Who remember Allah while standing or sitting or [lying] on their sides and give thought to the creation of the heavens and the earth, [saying], “Our Lord, You did not create this aimlessly; exalted are You [above such a thing]; then protect us from the punishment of the Fire.”
[Al-Qur’an – Surat ‘Āli `Imrān: 190-191]

Almost as if it was a reminder, the call for Salaah immediately sounded. I exhaled, letting the smoke escape into the horizon as the words that I heard so clearly now echoed throughout the neighborhood. I would have never admitted it at that time, but that moment was one that I could never forget or re-create.

I had never felt so peaceful and at such complete ease in my life. The thought crossed my mind, just momentarily: If this simple Aadhaan could so affect me, I wondered how I might fare when it came other acts of worship? How can the blessed name of my Creator not invoke a feeling of complete bliss within me?

“Coming?”

I almost jumped as a voice cut into my baseless thoughts.

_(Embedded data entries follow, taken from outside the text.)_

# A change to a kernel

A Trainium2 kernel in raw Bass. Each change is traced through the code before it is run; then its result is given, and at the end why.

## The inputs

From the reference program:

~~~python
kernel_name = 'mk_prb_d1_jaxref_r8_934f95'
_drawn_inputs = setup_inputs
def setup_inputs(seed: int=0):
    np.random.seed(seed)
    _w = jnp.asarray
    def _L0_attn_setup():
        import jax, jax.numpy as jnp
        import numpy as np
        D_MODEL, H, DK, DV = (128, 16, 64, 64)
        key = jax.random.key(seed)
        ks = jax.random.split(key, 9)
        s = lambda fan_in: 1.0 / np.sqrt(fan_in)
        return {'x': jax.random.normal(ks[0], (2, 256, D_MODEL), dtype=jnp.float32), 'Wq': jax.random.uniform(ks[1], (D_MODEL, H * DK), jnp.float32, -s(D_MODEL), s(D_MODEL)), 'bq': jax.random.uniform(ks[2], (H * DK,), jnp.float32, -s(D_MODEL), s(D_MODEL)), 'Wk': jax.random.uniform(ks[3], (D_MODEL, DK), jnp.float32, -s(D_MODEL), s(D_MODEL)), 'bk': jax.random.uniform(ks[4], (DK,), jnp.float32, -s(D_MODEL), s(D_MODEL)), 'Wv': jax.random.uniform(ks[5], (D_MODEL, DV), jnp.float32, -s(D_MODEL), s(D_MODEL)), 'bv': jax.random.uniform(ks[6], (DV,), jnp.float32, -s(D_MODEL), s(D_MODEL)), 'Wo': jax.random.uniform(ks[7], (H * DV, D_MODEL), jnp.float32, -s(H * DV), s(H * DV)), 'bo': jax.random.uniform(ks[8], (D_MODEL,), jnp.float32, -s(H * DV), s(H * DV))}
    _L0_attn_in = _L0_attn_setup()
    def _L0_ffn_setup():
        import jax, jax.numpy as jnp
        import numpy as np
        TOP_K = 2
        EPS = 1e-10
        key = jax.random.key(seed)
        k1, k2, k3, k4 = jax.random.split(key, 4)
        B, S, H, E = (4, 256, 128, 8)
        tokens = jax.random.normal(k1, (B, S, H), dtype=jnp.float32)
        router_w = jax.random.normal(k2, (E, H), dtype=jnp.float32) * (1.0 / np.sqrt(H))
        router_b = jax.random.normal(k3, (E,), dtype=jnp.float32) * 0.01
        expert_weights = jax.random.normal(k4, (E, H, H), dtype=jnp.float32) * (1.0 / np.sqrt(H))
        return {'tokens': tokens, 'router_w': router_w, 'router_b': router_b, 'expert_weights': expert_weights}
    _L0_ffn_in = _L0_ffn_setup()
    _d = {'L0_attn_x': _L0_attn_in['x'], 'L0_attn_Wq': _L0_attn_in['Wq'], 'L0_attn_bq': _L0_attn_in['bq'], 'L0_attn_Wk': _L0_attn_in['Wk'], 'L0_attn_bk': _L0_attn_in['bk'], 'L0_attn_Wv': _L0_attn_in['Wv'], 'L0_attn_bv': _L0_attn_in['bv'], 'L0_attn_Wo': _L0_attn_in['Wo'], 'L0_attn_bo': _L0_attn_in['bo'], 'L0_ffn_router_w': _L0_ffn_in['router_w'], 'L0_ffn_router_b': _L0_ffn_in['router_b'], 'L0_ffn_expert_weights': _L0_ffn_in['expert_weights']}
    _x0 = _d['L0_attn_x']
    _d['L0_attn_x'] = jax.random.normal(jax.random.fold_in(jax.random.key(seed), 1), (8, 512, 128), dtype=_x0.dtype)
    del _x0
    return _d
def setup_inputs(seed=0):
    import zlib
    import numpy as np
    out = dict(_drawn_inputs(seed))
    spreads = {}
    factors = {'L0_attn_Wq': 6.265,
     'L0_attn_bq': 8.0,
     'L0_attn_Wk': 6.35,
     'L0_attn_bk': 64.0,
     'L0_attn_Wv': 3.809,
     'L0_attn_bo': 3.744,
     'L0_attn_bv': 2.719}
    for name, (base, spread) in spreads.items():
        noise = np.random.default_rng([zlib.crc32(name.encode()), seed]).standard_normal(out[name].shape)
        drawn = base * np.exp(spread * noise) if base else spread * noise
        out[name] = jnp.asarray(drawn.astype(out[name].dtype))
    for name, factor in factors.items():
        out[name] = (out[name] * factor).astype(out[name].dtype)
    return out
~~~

It was Waseem, towering over me. Where did he come from, all of a sudden?

“Where?” I asked puzzled.

“Mosque,” he replied, moving his head in the direction of the local Mosque.

“Nope,” I said, wondering when Waseem started going to Mosque. I watched his expression change, but I ignored the underlying message. He was getting hectic on me again, and I couldn’t deal.

“I’m coming,” Junaid said, getting up and putting out his cigarette.

Waseem nodded, and they left, leaving me feeling just slightly at a loss.

That feeling again, that there was something missing… Why was I always feeling like something was just a little off base? Was I missing the whole point?